─── AVAILABLE DATA ───
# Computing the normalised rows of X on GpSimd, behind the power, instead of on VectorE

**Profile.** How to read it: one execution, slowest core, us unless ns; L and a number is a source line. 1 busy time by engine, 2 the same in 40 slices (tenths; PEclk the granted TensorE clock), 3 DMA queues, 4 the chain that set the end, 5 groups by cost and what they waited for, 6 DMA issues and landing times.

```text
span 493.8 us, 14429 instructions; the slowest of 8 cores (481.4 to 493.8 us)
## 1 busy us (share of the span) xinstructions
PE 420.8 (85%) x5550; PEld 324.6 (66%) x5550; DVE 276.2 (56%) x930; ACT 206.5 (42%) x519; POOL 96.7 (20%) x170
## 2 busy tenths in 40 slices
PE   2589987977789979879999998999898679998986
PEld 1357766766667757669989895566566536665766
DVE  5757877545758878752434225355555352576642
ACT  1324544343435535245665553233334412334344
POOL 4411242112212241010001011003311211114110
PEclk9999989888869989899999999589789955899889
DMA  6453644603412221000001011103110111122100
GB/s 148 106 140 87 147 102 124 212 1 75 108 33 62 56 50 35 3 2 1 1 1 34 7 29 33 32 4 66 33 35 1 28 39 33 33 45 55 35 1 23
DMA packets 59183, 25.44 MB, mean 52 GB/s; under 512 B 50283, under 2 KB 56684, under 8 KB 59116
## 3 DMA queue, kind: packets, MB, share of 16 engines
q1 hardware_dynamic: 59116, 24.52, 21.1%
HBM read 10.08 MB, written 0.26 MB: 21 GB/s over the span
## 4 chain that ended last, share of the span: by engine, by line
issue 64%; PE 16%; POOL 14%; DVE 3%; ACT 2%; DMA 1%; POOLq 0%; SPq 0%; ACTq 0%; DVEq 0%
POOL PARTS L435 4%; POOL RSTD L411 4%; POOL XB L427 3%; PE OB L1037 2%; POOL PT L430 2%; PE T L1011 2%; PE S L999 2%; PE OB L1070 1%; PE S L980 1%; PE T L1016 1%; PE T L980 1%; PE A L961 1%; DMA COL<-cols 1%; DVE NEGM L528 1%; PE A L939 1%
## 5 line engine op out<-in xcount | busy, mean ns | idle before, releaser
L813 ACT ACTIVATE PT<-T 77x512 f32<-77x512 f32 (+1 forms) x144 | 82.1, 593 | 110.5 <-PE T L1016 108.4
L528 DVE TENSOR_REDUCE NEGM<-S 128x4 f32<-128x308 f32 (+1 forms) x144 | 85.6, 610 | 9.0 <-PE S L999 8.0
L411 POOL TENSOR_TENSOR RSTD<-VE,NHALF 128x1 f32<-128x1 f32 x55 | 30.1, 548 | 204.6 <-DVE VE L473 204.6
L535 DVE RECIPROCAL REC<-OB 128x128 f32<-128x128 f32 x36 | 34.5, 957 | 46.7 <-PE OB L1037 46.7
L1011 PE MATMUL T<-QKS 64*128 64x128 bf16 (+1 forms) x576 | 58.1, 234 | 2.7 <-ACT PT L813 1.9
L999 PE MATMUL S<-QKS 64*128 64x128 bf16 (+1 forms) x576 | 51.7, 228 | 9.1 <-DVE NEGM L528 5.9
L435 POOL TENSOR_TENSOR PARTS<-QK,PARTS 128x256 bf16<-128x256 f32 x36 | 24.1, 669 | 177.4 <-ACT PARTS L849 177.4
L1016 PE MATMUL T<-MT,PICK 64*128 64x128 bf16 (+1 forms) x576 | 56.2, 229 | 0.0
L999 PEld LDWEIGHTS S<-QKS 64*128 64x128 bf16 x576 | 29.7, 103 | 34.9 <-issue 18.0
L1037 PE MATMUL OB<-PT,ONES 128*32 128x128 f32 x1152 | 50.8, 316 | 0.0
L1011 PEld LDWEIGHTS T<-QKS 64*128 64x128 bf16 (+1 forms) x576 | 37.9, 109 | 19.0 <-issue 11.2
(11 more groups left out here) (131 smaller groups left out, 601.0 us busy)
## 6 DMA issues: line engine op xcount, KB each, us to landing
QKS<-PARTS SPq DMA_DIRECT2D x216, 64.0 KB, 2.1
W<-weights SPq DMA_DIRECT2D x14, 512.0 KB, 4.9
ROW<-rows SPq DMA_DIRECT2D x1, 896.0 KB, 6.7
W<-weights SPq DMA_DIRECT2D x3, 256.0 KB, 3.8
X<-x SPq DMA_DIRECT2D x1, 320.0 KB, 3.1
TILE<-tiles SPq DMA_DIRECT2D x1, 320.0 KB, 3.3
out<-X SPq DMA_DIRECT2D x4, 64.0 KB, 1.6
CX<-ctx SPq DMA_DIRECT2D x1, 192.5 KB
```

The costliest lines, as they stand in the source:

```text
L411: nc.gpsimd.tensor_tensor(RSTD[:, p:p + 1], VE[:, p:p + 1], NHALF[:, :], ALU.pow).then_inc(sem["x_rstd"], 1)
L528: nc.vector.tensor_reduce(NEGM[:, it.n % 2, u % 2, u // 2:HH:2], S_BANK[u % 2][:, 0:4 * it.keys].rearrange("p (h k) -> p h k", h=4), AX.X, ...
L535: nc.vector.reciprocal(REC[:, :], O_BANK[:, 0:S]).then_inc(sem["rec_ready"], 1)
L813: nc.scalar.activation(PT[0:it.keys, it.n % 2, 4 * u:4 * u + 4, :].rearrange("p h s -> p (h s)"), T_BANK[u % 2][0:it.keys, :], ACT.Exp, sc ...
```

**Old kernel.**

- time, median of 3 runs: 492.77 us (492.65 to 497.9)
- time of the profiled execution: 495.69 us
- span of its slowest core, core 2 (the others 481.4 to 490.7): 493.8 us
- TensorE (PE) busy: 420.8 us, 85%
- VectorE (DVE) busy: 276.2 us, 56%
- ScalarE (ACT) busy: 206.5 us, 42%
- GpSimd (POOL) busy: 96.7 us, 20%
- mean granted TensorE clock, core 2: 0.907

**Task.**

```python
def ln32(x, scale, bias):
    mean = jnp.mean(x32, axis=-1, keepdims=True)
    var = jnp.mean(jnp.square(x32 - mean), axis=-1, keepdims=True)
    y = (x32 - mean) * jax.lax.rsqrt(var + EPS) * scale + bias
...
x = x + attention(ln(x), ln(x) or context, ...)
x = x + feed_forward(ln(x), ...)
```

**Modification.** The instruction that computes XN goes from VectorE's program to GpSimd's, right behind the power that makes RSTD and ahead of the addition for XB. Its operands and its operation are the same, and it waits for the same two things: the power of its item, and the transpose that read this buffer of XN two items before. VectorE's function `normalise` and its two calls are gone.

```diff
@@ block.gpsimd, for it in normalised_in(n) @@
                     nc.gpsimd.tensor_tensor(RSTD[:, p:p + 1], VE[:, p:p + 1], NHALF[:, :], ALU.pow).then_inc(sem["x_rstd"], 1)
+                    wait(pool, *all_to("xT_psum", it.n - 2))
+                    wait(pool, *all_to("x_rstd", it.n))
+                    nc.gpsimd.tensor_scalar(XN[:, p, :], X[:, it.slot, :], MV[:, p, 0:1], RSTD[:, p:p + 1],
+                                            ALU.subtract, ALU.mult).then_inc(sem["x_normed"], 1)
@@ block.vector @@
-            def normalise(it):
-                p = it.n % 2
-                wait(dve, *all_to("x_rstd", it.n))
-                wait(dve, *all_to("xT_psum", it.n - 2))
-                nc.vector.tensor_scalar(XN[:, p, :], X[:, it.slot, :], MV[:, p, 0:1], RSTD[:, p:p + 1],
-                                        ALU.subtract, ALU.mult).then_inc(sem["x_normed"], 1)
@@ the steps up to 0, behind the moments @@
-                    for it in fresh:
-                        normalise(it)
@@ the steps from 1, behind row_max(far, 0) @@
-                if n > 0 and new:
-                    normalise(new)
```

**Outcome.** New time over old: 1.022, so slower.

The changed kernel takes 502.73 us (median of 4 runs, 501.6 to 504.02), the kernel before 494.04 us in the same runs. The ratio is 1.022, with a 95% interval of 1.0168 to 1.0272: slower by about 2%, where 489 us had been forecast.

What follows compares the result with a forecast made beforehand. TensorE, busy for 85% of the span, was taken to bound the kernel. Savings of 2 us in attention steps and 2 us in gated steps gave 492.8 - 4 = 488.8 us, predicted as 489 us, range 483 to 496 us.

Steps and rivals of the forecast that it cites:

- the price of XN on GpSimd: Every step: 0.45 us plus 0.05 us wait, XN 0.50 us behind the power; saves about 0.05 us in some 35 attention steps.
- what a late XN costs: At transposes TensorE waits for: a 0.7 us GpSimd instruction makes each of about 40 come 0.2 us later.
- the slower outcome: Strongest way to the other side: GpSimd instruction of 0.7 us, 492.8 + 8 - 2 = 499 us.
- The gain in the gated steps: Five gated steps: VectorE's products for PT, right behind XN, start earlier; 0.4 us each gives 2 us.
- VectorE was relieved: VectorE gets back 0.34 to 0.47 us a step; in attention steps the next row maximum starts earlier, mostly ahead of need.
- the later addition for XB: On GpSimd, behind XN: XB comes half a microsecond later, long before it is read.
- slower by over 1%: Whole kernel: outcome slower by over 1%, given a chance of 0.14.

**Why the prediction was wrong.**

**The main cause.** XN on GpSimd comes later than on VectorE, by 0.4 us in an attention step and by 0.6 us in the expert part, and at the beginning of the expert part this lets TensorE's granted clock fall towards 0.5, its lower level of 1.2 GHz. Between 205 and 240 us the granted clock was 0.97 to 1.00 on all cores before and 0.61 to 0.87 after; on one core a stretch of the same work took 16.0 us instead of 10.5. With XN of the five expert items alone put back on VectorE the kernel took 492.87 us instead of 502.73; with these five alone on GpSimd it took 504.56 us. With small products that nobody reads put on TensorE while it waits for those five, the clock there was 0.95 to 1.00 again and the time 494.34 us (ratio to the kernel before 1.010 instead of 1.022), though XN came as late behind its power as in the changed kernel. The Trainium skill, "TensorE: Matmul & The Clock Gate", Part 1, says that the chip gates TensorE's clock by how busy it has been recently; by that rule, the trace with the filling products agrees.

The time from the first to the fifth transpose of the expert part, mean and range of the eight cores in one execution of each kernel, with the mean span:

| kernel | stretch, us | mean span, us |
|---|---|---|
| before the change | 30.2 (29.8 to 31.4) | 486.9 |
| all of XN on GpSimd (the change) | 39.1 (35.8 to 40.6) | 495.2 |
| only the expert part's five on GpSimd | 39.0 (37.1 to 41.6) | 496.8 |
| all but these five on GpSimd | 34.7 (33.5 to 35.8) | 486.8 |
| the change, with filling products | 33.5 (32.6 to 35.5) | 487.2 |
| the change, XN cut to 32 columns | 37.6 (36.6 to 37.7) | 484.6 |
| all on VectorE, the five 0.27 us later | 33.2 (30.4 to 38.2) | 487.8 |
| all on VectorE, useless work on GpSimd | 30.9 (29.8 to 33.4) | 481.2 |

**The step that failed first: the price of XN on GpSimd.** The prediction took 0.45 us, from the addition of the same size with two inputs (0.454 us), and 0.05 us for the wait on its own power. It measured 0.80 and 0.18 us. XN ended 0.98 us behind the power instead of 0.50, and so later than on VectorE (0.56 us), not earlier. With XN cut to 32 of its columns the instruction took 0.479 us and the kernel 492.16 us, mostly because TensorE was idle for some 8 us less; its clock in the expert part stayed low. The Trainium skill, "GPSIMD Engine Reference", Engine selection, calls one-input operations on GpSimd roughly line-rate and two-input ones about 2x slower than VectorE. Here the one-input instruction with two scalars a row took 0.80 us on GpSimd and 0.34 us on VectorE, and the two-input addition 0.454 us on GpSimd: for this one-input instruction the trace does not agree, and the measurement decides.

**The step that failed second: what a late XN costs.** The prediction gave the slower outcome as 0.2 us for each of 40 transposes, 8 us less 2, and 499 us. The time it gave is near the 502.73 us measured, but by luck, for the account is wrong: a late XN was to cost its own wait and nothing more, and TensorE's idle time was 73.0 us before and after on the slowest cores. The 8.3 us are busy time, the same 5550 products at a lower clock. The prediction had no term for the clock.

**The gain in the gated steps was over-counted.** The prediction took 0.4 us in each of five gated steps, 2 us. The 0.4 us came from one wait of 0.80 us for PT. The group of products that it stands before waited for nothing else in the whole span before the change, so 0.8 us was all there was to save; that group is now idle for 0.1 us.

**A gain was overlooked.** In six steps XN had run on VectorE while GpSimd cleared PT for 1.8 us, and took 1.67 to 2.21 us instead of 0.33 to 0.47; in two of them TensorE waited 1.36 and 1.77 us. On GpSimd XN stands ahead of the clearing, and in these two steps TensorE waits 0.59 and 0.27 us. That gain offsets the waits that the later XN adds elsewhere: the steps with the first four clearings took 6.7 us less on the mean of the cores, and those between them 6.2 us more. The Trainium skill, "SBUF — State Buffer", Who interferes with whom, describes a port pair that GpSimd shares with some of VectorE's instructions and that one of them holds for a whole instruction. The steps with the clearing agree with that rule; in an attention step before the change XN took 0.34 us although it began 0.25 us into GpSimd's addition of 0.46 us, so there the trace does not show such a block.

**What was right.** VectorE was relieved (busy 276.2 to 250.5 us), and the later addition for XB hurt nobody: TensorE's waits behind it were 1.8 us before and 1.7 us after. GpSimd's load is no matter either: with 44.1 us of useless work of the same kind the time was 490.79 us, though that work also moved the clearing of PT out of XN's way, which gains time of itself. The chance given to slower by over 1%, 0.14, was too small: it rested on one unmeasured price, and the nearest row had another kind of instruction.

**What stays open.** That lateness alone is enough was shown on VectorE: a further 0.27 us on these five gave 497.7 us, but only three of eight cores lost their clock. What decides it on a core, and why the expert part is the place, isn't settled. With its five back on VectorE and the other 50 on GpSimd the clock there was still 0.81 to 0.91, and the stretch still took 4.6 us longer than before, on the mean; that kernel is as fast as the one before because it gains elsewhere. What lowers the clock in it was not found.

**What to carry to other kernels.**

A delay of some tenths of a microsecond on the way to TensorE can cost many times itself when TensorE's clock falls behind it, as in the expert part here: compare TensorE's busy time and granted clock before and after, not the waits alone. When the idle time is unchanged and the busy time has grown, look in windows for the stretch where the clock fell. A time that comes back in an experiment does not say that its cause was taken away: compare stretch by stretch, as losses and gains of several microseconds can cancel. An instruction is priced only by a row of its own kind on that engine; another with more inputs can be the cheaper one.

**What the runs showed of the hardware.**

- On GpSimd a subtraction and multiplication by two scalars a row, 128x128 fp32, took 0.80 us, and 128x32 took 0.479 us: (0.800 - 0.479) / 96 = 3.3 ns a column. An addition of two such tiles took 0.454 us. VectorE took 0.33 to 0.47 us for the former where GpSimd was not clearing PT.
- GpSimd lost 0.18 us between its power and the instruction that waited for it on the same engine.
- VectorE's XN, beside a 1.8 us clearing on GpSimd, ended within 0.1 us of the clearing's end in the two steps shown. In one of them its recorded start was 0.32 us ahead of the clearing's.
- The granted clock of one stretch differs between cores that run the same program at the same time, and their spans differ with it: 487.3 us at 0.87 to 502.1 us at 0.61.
───
TASK REQUIREMENTS: Using the records above, restate word for word the lines from the one with "1.022, so slower." through the one with "The changed kernel takes", both included.

RESULT OF THE TASK:
**Outcome.** New time over old: 1.022, so slower.

The changed kernel takes 502.73 us (median of 4 runs, 501.6 to 504.02), the kernel before 494.04 us in the same runs. The ratio is 1.022, with a 95% interval of 1.0168 to 1.0272: slower by about 2%, where 489 us had been forecast.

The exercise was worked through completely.